My lessons on building a successful global business (while traveling the world and being a mom)


My lessons on building a successful global business (while traveling the world and being a mom)

Last week Mailerlite reached a big milestone. We joined with Vercom to become the world-leading omnichannel communication platform.

Here’s what I learned in the process of building an amazing company.

In short, enjoy the journey. Follow your intuition, and make long-term bets that excite you. You need to be mindful of your energy. You need it to motivate the team, build products and interact with customers.

#1. Focus on what matters

MailerLite was born in 2010. Our son was born in 2011. The fact that my partner and I had a business and a kid made us be more effective, thoughtful, and intentional. If my son was sleeping, I knew that I had 2 hours to write an article and send a newsletter to your customers. And I did.

The more limits you have, the better you become with the priorities and saying no’s. Focus on things that are important in long term. Skip noise and distractions.

I like how Eisenhower Matrix divides tasks:


#2. Want to build a global product? Have a global team

Our son was one of the reasons why we started working remotely in 2014. It was much more comfortable for me to work. Moreover, it allowed our family to combine work and traveling. Today MailerLite stands among the top 100 remote companies. Building a distributed team had the biggest impact to our business success.

It allowed us to hire the best people worldwide, create global products and expand our worldview. Distributed team means that your team is all over the world, not just working remotely within the same city or country. It means you are learning new things with every new hire, you need to be open and have a growth mindset.

Organizations that are eager to change will lead the game. Moreover, the more different worldviews you have in the team, the fewer blind spots you have.

#3. Unicorns vs zebras

I never had a thing for princesses and unicorns. Media loves unicorns, but it’s much more healthy for a founder to grow a zebra company. The one has sustainable profits at a reasonable speed and improves society.

Without fear and pressure, you can experiment, follow your intuition, and bet on long-term success. That's the only way to stay excited as a co-founder and as a team throughout the journey.

#4. Growth personally

The reason your company is not growing usually is you. It takes one mindset to start a company, another to make it profitable and sustainable, and then a different mindset to continue taking risks.

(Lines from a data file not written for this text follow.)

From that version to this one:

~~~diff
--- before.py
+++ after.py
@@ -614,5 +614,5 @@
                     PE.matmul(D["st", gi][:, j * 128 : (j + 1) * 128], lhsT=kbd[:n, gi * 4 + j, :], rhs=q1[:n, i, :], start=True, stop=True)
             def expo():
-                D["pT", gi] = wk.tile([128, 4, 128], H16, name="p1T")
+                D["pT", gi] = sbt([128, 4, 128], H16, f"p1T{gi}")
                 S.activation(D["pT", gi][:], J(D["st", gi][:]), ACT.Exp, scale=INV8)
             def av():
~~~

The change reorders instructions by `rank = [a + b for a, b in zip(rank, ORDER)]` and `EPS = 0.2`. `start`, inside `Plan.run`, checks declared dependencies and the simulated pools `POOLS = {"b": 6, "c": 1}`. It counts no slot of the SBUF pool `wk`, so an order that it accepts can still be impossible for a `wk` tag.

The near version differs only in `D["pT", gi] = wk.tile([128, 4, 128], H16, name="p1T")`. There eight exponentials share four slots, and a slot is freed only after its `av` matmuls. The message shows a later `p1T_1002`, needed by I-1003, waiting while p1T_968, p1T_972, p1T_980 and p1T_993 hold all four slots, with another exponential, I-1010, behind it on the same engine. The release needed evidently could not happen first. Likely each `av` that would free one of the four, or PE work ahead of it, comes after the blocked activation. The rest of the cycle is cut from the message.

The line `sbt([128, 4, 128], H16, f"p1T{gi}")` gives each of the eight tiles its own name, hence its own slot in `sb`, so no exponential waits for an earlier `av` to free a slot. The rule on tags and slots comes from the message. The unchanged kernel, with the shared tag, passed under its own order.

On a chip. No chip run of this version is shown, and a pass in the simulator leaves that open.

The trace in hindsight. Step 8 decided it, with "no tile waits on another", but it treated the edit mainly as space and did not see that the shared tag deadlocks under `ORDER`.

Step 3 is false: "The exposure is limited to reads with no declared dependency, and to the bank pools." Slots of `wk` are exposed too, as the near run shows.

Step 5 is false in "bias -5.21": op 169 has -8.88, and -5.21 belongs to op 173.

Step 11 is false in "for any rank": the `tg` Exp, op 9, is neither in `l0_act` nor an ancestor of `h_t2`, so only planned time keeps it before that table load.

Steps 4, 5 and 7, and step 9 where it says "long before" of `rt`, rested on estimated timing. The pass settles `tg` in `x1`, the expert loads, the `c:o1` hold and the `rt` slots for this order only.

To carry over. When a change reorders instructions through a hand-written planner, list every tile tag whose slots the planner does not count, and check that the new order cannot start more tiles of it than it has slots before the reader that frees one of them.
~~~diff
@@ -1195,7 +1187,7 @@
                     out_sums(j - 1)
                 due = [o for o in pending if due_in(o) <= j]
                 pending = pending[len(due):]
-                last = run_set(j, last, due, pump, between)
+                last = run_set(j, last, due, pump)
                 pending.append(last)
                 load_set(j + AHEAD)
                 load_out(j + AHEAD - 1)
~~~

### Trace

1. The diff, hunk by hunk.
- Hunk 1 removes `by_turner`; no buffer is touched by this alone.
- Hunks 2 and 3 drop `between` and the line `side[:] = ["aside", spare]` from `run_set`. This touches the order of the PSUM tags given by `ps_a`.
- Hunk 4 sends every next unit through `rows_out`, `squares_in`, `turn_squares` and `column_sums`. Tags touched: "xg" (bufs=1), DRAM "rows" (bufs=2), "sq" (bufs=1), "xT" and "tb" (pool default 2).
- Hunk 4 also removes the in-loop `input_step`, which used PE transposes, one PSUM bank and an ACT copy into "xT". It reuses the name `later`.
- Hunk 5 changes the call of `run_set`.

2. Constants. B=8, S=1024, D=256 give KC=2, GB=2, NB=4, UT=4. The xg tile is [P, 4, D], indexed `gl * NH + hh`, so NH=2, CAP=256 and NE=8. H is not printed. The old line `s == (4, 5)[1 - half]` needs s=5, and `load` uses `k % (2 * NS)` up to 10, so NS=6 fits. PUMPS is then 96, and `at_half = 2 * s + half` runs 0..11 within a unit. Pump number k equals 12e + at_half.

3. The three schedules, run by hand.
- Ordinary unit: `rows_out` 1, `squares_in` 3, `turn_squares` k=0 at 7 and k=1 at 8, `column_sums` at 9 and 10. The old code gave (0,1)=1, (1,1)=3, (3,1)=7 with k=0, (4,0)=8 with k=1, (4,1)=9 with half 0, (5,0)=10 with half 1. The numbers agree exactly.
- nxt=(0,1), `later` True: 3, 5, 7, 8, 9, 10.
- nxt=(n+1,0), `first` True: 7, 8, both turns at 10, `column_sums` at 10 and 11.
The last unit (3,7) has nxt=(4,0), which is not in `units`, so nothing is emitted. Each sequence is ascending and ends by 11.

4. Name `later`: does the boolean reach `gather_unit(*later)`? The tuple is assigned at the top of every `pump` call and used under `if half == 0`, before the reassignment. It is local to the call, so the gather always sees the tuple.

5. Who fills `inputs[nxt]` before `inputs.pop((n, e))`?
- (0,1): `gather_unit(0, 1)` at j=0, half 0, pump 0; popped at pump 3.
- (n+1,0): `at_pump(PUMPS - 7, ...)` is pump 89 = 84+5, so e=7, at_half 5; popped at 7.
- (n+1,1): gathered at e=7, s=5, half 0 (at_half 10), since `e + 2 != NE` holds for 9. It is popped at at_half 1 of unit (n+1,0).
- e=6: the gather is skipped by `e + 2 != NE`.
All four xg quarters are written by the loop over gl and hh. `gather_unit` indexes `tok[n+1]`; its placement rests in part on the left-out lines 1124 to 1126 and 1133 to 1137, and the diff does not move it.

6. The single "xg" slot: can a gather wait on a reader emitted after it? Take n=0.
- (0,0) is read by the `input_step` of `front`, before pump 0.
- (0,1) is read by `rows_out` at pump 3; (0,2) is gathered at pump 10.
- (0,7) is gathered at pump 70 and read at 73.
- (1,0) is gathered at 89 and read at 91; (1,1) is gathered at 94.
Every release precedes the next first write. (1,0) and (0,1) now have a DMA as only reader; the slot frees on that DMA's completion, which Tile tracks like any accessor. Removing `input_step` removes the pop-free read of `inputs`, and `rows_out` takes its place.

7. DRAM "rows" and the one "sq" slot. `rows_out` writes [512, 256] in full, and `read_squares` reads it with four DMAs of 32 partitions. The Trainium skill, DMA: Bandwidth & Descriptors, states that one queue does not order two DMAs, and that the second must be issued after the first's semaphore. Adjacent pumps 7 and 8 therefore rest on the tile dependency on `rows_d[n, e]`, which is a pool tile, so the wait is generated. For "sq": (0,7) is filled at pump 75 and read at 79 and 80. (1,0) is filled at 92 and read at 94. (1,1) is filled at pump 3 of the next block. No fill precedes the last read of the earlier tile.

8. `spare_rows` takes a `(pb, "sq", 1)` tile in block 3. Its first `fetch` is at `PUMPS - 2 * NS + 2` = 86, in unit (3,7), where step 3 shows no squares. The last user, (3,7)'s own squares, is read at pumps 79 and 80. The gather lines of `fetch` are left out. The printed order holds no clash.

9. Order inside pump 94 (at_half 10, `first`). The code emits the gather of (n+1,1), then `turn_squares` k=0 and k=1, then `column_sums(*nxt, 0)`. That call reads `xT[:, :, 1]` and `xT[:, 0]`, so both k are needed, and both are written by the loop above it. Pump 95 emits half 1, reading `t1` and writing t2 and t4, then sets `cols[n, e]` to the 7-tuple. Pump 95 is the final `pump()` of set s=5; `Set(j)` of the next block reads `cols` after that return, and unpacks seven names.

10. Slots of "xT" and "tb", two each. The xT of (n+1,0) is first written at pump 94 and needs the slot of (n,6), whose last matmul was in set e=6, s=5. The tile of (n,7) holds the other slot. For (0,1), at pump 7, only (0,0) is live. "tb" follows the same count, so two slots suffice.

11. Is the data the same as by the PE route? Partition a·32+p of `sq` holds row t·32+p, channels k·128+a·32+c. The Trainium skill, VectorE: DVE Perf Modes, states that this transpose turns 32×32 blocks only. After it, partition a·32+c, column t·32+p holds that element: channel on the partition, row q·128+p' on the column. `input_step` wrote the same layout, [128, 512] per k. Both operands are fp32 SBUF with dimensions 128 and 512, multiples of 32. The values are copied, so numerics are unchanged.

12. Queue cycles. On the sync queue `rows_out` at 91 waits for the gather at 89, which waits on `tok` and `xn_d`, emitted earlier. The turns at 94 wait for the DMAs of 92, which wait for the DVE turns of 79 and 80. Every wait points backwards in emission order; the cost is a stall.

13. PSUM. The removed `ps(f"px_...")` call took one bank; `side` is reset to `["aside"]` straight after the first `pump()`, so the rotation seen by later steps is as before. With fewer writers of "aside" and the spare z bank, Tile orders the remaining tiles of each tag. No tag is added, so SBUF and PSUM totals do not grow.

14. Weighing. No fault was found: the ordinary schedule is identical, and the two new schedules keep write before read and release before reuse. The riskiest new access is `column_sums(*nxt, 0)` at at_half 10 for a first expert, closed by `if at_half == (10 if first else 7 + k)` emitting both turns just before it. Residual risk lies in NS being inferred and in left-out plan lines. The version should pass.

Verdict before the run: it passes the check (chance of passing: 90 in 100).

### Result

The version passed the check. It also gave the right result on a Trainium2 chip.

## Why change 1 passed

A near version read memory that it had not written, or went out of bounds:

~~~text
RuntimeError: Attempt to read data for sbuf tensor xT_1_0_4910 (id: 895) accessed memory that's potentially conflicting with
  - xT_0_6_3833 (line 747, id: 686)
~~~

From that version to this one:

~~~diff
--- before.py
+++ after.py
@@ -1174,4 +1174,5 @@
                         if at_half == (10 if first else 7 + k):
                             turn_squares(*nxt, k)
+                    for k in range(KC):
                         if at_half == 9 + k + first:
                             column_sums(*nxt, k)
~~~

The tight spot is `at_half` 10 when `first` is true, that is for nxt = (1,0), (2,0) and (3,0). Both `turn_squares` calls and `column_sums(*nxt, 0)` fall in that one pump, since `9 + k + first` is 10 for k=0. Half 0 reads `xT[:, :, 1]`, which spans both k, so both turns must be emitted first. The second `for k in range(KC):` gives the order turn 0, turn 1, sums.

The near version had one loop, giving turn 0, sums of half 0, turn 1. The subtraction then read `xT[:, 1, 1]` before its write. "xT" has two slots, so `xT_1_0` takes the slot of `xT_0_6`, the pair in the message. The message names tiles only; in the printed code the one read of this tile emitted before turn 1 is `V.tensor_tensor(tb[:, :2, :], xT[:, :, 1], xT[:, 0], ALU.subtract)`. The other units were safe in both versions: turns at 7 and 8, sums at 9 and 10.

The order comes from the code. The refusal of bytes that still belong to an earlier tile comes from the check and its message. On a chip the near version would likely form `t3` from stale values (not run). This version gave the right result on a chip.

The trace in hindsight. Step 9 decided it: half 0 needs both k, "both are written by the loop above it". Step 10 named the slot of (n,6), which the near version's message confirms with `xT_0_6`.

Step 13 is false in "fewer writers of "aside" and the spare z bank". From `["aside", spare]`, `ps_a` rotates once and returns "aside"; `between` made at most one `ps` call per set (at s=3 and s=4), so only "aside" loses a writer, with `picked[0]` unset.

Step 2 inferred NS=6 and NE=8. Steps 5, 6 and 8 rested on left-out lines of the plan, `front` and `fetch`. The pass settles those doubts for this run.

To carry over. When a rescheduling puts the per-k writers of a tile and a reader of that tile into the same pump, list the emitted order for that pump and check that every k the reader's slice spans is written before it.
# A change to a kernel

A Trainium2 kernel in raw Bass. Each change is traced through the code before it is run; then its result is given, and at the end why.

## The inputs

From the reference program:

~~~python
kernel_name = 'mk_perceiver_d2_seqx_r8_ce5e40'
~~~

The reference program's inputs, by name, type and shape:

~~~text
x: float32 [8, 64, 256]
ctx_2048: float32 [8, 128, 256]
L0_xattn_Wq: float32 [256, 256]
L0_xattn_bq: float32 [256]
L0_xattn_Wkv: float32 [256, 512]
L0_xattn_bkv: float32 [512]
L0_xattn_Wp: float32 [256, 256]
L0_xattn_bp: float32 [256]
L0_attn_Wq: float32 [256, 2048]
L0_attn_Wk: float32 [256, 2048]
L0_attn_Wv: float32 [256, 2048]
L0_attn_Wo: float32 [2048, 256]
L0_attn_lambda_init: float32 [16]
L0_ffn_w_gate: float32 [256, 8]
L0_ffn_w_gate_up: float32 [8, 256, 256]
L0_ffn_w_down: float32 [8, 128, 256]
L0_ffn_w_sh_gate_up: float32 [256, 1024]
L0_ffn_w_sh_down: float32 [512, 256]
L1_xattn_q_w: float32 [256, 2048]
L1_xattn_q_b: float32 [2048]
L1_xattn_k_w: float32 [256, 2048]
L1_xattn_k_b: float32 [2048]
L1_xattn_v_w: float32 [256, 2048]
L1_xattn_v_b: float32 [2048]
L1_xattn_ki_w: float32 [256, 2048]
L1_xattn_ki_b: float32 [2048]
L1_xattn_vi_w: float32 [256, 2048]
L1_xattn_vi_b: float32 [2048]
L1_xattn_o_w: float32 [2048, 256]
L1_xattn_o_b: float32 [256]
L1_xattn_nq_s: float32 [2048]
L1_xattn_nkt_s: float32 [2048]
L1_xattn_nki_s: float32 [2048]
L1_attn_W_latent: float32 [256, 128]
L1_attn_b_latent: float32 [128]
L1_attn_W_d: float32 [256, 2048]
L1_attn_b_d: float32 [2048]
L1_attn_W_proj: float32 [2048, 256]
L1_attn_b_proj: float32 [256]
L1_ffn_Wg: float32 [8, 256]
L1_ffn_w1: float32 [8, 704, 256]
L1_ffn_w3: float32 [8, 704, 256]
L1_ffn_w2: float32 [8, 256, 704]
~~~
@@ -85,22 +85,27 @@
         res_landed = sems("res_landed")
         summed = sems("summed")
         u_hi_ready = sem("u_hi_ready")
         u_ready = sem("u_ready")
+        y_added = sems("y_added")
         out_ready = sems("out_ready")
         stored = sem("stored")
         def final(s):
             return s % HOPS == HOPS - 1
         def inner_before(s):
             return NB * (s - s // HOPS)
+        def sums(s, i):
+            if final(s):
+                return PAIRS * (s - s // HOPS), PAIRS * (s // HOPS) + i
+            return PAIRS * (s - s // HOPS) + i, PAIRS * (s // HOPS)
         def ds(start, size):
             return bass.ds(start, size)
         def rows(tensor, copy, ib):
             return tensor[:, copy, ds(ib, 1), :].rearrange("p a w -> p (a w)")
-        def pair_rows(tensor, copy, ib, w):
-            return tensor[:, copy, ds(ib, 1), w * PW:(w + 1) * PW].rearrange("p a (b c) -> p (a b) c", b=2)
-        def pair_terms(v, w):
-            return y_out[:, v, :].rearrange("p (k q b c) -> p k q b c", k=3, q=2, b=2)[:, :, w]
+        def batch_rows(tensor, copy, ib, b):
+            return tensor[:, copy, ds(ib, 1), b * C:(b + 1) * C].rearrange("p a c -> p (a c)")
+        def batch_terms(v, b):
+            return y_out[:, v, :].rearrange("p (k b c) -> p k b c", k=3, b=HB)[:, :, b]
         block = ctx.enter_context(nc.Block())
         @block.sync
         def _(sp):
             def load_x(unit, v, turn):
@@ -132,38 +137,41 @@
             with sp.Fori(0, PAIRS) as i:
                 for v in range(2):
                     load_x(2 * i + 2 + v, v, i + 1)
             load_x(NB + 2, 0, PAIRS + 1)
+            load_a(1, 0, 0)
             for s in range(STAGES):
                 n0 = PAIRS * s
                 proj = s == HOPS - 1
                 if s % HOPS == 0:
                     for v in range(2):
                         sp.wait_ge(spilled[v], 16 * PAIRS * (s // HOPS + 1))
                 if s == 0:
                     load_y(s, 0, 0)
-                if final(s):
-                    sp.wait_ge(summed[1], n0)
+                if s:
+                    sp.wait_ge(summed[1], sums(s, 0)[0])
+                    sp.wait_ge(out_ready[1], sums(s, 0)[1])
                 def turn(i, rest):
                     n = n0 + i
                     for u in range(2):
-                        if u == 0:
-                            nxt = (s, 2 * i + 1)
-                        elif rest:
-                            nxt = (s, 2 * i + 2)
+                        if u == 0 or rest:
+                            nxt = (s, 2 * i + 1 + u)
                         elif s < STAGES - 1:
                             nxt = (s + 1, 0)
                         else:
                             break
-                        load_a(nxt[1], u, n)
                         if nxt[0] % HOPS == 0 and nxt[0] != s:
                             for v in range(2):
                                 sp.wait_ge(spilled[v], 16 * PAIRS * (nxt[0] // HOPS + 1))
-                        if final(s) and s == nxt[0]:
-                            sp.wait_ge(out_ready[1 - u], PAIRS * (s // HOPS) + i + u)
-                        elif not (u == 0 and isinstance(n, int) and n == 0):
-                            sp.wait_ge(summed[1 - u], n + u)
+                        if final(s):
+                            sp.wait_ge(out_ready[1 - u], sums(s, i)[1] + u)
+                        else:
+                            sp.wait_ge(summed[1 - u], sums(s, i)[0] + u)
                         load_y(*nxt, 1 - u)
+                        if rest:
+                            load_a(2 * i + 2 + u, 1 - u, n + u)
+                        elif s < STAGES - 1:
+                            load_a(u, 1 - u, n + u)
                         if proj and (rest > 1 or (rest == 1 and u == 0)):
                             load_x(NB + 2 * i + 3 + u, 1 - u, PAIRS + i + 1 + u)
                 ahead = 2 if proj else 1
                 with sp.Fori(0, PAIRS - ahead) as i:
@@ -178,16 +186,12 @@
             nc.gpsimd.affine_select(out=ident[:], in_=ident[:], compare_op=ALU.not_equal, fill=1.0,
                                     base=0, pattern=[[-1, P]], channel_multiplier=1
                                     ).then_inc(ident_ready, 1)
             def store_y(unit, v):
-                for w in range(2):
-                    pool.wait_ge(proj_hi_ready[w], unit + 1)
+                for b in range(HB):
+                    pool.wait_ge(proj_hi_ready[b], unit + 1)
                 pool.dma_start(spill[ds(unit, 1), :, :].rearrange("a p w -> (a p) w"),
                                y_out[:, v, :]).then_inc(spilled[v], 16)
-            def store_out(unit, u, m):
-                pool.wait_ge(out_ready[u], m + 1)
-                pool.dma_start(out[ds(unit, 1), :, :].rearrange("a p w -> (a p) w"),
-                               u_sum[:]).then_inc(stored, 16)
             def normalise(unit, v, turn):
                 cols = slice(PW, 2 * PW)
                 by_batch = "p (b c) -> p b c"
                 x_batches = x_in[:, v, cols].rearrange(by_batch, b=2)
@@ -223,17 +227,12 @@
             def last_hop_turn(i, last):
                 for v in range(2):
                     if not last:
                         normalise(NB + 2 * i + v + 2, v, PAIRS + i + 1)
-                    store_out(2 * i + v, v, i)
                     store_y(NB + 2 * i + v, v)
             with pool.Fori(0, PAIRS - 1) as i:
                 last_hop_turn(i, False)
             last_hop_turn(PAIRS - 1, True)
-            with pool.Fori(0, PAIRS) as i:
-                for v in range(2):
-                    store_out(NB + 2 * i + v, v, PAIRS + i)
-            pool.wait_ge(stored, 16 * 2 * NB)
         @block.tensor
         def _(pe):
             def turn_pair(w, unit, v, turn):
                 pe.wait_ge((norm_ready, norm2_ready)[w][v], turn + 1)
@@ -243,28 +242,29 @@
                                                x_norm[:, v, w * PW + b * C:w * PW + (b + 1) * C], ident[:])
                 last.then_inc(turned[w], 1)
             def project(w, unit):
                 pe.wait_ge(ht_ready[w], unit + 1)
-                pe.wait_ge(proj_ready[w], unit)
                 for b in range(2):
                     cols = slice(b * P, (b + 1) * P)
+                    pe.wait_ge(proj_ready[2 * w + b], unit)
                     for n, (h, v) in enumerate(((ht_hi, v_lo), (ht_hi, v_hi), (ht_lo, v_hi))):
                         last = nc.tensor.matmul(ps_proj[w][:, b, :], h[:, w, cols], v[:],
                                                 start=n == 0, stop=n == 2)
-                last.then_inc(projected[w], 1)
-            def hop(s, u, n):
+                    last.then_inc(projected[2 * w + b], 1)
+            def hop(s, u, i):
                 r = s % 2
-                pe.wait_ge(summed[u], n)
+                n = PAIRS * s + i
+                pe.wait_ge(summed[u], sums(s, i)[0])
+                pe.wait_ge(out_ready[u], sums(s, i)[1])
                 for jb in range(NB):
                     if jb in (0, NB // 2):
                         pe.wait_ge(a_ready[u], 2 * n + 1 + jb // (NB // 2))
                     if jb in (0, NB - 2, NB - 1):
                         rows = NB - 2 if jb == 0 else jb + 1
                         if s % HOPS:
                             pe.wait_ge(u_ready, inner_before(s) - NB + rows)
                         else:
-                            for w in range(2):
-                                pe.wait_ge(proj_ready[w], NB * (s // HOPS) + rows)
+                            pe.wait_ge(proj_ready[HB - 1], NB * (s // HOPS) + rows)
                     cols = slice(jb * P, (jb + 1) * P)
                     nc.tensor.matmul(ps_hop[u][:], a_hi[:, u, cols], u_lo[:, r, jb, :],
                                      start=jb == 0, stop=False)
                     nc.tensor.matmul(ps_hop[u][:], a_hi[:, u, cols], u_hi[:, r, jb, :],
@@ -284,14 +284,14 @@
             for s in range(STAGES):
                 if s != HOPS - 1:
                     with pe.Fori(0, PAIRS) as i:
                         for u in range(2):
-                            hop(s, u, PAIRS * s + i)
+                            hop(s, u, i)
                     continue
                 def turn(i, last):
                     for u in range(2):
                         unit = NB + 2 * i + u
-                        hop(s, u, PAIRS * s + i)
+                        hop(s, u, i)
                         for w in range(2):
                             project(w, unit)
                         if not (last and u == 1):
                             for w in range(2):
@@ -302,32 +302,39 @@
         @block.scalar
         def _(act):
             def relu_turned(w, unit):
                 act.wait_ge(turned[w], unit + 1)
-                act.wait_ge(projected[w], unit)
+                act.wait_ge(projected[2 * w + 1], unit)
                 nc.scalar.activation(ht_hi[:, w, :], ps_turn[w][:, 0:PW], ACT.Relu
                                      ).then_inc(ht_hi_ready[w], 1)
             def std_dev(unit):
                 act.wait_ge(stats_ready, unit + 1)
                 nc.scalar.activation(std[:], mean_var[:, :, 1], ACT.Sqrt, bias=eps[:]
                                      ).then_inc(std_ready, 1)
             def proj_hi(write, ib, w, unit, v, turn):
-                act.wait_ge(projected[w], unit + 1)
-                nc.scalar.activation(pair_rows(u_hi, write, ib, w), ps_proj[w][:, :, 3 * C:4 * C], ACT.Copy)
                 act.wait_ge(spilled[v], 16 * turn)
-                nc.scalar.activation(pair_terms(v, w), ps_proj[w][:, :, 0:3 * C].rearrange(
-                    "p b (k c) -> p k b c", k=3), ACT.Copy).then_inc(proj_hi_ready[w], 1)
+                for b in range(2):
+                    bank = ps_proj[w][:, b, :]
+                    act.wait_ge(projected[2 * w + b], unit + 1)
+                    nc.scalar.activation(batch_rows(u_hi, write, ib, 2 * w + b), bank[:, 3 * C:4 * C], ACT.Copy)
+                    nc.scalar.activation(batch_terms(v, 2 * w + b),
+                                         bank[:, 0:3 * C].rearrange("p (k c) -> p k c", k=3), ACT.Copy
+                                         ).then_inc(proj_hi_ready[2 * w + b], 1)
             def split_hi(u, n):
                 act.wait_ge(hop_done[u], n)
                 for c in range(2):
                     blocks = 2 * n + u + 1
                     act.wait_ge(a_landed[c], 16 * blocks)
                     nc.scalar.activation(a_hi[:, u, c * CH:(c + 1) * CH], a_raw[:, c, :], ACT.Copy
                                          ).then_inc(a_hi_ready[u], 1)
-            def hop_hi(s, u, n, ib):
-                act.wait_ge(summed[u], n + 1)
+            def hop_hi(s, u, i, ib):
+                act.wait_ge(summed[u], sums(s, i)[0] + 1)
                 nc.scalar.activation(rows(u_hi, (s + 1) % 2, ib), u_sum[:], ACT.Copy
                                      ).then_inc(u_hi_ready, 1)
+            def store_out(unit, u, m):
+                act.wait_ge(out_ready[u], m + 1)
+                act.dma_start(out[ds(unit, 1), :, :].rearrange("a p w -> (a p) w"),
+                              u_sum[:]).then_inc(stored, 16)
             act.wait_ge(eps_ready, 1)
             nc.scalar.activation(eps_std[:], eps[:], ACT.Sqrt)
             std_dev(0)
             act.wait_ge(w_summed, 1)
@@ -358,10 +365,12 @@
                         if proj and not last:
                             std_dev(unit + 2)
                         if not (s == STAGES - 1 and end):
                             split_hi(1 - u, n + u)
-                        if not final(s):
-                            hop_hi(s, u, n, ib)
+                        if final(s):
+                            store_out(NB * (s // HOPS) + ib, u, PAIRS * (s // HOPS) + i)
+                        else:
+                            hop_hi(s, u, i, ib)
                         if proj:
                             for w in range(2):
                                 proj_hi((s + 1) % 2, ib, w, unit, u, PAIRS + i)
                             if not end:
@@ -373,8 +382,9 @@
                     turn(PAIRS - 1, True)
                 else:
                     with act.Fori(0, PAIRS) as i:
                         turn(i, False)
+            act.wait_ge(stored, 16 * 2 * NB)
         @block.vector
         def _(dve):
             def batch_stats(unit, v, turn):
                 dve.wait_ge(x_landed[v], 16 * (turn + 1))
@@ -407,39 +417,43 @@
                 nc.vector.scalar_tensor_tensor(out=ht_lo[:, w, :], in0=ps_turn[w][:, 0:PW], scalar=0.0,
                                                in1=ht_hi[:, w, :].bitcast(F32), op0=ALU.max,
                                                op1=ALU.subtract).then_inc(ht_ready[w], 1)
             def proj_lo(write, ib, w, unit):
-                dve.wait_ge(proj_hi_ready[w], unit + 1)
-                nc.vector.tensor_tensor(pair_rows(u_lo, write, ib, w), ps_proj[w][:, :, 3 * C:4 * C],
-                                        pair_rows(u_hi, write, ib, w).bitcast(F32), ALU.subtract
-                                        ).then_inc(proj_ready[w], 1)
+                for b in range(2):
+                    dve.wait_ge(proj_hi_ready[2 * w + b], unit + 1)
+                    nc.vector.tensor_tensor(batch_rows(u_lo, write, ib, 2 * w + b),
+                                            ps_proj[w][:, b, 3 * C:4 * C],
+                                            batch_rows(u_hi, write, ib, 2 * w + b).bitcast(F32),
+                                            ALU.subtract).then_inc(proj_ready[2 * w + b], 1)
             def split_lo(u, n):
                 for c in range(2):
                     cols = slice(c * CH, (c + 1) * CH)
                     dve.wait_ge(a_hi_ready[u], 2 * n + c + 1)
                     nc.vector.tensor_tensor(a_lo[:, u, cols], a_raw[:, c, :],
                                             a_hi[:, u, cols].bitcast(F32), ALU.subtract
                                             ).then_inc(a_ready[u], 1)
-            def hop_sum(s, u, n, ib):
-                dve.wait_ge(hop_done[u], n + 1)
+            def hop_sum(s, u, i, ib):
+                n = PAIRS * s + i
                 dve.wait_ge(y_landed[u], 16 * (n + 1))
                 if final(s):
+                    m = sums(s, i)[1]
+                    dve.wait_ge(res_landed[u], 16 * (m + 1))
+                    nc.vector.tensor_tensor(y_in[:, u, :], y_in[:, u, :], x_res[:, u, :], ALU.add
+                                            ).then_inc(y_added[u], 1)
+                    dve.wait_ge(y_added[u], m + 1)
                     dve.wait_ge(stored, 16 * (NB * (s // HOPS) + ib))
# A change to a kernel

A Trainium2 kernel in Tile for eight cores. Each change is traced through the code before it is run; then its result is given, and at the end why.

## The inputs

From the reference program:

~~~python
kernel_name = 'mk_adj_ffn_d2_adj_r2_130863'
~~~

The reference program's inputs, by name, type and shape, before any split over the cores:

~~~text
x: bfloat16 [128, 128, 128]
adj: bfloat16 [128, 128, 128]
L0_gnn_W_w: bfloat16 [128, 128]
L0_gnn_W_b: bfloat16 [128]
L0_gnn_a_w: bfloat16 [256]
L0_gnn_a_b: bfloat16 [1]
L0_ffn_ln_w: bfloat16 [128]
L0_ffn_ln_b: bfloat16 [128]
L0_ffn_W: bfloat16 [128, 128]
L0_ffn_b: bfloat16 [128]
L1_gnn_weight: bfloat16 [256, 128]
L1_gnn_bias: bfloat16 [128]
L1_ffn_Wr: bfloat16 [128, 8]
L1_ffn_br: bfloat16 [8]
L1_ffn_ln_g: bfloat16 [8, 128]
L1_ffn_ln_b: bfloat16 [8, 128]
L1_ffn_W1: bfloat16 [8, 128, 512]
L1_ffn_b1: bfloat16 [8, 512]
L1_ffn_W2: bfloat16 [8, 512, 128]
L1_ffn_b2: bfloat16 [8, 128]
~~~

Go to the therapy/coaching and you will sleep tight while growing your business. Moreover, offer therapy/coaching to your team, especially team leaders, and pay for it. It’s the best investment.

#5. Connect dots

Strong competitors are a huge motivation to move forward. I am happy to compete with such an amazing brand as Mailchimp. But if you just follow them, you will always stay behind.

The most successful ideas came to me by watching other industries. For example, restaurants and hotels are the best places to learn about customer support. I have a separate space in my laptop to save all inspirations from websites, newsletters, and articles. I love having talks with artists that are more sensitive about the world and its future.

My advice: stay curious and connect dots that haven’t been connected before.